🤖 AI Summary
Blind face restoration suffers from information asymmetry due to sparse inputs and dense outputs, often leading to stochasticity and hallucinatory artifacts. To address this, this work proposes Pref-Restore, a novel framework that introduces in-policy reinforcement learning into the diffusion-based restoration loop for the first time. Human preferences are encoded as differentiable constraints, and an autoregressive integrator maps textual instructions into dense latent queries, effectively unifying discrete semantic logic with continuous texture generation. This enables preference-aligned, deterministic restoration. The method achieves state-of-the-art performance on both synthetic and real-world benchmarks, significantly reducing the entropy of the solution space and enhancing the determinism and fidelity of restored results.
📝 Abstract
Blind face restoration remains a persistent challenge due to the inherent ill-posedness of reconstructing holistic structures from severely constrained observations.
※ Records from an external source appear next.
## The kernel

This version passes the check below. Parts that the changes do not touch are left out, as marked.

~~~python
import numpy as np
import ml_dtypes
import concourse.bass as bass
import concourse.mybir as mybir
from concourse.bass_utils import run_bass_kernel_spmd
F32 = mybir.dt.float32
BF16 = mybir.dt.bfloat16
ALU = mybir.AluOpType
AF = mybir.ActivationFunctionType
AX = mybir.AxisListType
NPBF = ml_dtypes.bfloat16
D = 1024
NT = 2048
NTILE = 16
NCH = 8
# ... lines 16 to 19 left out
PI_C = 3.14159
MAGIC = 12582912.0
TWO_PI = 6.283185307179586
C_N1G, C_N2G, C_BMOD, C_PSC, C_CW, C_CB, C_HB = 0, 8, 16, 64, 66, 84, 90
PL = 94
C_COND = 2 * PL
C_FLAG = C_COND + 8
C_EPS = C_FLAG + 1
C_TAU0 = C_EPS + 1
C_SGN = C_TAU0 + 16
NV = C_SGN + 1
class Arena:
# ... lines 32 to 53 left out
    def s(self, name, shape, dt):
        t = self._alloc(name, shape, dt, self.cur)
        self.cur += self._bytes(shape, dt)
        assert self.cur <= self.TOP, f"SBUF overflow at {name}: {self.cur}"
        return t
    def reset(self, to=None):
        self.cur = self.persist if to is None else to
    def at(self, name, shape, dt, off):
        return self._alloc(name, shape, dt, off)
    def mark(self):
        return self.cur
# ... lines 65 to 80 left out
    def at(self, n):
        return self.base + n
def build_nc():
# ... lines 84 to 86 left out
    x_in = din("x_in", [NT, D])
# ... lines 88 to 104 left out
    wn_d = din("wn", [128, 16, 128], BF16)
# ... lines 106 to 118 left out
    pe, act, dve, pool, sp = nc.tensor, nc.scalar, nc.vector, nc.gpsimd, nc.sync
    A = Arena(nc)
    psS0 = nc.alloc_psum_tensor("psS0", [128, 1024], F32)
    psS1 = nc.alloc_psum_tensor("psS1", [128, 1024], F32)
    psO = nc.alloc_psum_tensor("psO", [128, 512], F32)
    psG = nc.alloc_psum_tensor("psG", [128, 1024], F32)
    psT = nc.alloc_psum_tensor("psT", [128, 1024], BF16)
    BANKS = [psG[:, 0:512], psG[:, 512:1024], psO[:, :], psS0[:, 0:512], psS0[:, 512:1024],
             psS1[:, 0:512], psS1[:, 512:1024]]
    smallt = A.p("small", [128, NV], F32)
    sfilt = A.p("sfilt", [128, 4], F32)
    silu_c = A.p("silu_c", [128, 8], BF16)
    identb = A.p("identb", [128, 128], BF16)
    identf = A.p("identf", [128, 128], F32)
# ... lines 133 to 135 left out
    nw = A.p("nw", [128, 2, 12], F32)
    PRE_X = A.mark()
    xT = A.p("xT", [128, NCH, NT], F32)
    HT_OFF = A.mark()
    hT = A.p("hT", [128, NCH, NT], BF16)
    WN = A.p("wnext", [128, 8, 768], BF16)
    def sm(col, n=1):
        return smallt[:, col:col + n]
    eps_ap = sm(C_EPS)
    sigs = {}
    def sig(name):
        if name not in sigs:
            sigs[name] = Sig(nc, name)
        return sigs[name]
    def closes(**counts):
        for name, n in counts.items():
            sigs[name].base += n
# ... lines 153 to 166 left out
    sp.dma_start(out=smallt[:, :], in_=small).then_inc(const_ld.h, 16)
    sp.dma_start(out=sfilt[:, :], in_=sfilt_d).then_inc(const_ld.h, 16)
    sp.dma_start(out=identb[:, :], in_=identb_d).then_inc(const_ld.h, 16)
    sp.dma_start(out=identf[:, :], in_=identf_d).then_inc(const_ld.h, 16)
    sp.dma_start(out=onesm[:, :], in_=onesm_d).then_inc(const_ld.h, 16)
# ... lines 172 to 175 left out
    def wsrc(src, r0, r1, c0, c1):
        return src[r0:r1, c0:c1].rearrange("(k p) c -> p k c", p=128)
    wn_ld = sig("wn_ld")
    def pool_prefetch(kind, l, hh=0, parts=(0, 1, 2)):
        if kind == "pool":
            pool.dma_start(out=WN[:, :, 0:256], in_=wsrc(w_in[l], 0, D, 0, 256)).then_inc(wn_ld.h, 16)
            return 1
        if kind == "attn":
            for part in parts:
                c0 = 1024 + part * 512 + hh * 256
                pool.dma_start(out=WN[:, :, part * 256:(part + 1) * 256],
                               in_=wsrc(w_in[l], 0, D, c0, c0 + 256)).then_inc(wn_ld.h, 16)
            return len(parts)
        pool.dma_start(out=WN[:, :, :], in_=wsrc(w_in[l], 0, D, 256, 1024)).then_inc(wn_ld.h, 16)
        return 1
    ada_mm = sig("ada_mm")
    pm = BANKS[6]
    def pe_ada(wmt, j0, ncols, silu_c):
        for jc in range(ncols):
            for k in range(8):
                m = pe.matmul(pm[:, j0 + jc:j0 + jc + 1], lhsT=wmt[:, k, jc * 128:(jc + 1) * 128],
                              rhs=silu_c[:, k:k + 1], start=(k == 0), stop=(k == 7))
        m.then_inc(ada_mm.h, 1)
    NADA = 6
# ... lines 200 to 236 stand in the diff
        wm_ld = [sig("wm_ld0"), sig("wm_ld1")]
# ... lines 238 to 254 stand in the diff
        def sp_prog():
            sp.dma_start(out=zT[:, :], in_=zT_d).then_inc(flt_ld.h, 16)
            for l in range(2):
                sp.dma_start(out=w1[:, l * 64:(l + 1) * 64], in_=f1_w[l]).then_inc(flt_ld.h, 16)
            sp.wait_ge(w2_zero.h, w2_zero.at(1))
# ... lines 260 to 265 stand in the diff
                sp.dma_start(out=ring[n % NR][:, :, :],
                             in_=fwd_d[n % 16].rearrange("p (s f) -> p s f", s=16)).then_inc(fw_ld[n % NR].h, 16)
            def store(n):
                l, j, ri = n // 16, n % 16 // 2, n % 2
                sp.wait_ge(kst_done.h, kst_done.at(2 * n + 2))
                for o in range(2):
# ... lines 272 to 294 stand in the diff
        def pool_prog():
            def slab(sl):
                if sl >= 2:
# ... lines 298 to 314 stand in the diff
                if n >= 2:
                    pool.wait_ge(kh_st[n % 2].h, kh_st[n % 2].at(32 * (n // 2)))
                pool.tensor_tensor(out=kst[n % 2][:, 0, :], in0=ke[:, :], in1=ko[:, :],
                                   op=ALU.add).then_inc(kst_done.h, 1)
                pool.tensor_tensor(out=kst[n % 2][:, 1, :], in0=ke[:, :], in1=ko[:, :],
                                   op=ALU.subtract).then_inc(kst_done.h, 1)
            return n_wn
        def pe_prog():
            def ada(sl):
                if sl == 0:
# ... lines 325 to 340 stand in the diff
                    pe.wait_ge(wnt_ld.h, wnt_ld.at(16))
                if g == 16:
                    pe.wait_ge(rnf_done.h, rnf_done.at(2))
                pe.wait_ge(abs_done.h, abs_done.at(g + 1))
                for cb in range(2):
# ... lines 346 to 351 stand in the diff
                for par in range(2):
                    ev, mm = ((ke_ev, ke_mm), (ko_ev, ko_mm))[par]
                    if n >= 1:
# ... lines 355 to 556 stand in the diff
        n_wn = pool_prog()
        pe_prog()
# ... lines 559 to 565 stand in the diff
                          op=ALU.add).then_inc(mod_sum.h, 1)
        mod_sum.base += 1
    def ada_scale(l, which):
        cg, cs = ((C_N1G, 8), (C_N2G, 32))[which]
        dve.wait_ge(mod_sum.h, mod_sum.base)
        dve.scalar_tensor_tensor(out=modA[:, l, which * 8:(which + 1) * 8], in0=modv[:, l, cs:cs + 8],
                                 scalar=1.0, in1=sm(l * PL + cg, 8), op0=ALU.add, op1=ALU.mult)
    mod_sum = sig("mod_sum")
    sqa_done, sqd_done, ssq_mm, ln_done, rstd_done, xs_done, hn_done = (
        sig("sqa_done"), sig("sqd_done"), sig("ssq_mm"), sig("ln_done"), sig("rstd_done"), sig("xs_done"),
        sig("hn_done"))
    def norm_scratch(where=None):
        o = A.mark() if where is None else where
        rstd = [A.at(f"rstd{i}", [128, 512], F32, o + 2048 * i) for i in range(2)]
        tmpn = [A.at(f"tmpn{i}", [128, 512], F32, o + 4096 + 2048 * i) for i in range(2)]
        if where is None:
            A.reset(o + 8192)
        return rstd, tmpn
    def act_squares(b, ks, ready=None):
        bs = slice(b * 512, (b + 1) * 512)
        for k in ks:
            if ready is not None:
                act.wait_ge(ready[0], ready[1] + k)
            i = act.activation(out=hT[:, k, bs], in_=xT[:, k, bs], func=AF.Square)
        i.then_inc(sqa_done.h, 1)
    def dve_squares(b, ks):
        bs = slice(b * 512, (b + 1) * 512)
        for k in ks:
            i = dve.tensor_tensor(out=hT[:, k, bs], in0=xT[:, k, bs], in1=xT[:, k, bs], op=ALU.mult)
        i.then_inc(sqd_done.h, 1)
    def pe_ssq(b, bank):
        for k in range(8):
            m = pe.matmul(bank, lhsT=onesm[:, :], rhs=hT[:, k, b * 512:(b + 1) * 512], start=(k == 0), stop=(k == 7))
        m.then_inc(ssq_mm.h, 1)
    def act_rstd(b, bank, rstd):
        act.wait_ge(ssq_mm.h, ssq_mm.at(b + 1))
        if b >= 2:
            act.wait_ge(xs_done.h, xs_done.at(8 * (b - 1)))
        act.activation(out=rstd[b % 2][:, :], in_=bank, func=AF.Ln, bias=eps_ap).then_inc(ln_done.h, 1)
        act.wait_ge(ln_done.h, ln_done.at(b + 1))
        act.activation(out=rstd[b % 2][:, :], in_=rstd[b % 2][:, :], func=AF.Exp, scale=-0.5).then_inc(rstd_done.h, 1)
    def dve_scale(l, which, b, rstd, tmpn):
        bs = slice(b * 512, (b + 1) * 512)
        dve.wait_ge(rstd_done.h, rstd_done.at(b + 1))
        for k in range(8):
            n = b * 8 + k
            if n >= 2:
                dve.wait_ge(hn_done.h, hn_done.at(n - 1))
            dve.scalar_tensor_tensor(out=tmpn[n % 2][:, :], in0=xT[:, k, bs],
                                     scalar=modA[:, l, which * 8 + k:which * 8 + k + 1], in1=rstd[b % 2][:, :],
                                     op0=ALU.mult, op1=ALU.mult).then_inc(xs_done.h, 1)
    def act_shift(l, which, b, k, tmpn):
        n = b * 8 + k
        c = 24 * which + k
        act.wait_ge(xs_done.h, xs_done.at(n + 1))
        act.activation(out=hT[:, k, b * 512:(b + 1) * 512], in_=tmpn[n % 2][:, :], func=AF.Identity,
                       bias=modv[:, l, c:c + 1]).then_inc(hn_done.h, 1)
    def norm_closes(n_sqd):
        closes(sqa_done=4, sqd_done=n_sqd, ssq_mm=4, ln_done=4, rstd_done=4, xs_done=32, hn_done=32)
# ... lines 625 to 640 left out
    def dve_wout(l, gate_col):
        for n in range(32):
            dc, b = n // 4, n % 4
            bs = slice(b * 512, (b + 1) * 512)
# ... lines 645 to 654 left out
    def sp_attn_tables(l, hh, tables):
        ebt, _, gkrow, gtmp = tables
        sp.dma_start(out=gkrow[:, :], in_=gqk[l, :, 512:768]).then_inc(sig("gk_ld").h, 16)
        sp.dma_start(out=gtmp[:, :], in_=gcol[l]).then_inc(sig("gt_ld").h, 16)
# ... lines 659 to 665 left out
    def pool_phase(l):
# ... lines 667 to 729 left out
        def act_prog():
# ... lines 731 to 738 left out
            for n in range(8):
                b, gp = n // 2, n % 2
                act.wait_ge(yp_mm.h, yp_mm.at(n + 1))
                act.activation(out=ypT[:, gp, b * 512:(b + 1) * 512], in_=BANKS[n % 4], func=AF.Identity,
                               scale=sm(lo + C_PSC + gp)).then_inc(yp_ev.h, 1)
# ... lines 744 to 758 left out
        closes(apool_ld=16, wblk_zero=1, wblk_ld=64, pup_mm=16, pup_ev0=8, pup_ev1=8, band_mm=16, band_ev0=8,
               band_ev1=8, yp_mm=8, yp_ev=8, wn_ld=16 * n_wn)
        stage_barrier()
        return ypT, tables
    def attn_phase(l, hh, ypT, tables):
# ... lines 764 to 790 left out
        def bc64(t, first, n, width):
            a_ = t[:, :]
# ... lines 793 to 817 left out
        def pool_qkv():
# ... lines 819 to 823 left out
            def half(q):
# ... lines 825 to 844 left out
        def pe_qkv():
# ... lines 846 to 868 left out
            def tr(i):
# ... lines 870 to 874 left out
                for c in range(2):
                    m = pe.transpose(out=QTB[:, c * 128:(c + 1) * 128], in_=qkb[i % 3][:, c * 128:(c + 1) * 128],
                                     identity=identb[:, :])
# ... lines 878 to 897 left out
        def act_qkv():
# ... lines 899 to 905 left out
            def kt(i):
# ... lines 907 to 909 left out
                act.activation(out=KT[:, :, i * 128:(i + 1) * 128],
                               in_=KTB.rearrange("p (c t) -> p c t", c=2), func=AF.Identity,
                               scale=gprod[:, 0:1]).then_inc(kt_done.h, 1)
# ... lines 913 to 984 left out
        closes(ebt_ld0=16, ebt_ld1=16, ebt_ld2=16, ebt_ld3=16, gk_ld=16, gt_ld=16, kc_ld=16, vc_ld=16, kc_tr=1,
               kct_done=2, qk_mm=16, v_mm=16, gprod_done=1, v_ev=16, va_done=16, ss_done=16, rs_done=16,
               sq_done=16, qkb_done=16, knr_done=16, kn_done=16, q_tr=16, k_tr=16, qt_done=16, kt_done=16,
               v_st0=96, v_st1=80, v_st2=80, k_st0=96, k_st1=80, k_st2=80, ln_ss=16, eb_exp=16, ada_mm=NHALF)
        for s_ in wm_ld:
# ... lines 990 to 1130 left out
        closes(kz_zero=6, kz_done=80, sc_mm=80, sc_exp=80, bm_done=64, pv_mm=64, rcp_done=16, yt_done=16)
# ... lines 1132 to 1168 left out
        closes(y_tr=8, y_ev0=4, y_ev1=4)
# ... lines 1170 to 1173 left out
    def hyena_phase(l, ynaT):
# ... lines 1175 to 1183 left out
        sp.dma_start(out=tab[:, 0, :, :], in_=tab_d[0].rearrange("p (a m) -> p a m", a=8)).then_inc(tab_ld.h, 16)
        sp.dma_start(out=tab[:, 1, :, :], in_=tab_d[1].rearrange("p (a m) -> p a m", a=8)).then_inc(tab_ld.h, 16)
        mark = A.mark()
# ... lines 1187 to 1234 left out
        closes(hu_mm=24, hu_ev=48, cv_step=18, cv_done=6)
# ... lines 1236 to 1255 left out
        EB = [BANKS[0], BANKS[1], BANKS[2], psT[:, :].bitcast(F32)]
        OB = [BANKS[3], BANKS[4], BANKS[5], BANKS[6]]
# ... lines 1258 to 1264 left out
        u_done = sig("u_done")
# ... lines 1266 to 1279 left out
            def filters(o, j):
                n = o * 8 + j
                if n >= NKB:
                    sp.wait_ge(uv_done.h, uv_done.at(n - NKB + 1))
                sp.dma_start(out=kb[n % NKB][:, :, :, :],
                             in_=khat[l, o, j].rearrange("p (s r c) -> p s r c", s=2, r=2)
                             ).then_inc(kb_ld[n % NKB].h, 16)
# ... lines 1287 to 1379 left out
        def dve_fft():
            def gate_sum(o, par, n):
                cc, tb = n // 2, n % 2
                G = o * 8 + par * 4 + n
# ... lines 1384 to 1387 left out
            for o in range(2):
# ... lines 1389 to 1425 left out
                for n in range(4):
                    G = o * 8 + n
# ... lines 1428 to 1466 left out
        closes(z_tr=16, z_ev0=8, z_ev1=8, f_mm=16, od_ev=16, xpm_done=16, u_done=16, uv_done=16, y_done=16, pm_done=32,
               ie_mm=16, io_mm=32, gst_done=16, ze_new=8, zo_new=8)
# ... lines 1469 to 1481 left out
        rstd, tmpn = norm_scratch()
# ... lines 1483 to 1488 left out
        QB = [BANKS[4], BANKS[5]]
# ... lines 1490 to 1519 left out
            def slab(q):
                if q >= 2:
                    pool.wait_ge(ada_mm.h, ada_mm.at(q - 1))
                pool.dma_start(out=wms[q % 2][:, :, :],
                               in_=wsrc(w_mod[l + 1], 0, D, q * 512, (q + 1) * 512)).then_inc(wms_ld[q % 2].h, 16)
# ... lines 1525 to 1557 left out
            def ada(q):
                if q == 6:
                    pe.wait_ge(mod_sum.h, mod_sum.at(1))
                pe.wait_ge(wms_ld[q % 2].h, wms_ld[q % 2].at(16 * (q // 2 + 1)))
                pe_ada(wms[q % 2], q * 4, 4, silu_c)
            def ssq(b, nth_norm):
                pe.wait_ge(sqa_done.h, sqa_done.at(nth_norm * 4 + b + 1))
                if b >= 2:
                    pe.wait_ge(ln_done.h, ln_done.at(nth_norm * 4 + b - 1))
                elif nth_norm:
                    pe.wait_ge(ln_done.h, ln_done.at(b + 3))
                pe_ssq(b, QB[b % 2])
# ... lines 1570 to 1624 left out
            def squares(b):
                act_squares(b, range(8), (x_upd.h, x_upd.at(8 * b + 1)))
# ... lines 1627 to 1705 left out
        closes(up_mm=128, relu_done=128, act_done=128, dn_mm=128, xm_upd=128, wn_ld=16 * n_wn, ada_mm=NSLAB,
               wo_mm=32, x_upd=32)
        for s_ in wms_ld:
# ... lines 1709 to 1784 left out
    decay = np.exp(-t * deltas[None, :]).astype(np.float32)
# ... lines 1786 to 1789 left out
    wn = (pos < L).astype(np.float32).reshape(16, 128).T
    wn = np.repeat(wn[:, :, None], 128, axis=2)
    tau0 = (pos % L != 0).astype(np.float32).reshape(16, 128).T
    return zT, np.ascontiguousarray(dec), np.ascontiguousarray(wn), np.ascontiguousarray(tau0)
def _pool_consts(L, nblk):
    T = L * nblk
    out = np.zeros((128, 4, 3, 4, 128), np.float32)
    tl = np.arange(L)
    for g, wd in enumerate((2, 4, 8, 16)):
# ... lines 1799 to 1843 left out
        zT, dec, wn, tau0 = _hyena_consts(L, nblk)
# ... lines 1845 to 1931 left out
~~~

Current generative approaches, while capable of synthesizing realistic textures, often suffer from information asymmetry -- the intrinsic disparity between the information-sparse low quality inputs and the information-dense high quality outputs. This imbalance leads to a one-to-many mapping, where insufficient constraints result in stochastic uncertainty and hallucinatory artifacts. To bridge this gap, we present \textbf{Pref-Restore}, a hierarchical framework that integrates discrete semantic logic with continuous texture generation to achieve deterministic, preference-aligned restoration. Our methodology fundamentally addresses this information disparity through two complementary strategies: (1) Augmenting Input Density: We employ an auto-regressive integrator to reformulate textual instructions into dense latent queries, injecting high-level semantic stability to constrain the degraded signals; (2) Pruning Output Distribution: We pioneer the integration of on-policy reinforcement learning directly into the diffusion restoration loop. By transforming human preferences into differentiable constraints, we explicitly penalize stochastic deviations, thereby sharpening the posterior distribution toward the desired high-fidelity outcomes. Extensive experiments demonstrate that Pref-Restore achieves state-of-the-art performance across synthetic and real-world benchmarks. Furthermore, empirical analysis confirms that our preference-aligned strategy significantly reduces solution entropy, establishing a robust pathway toward reliable and deterministic blind restoration.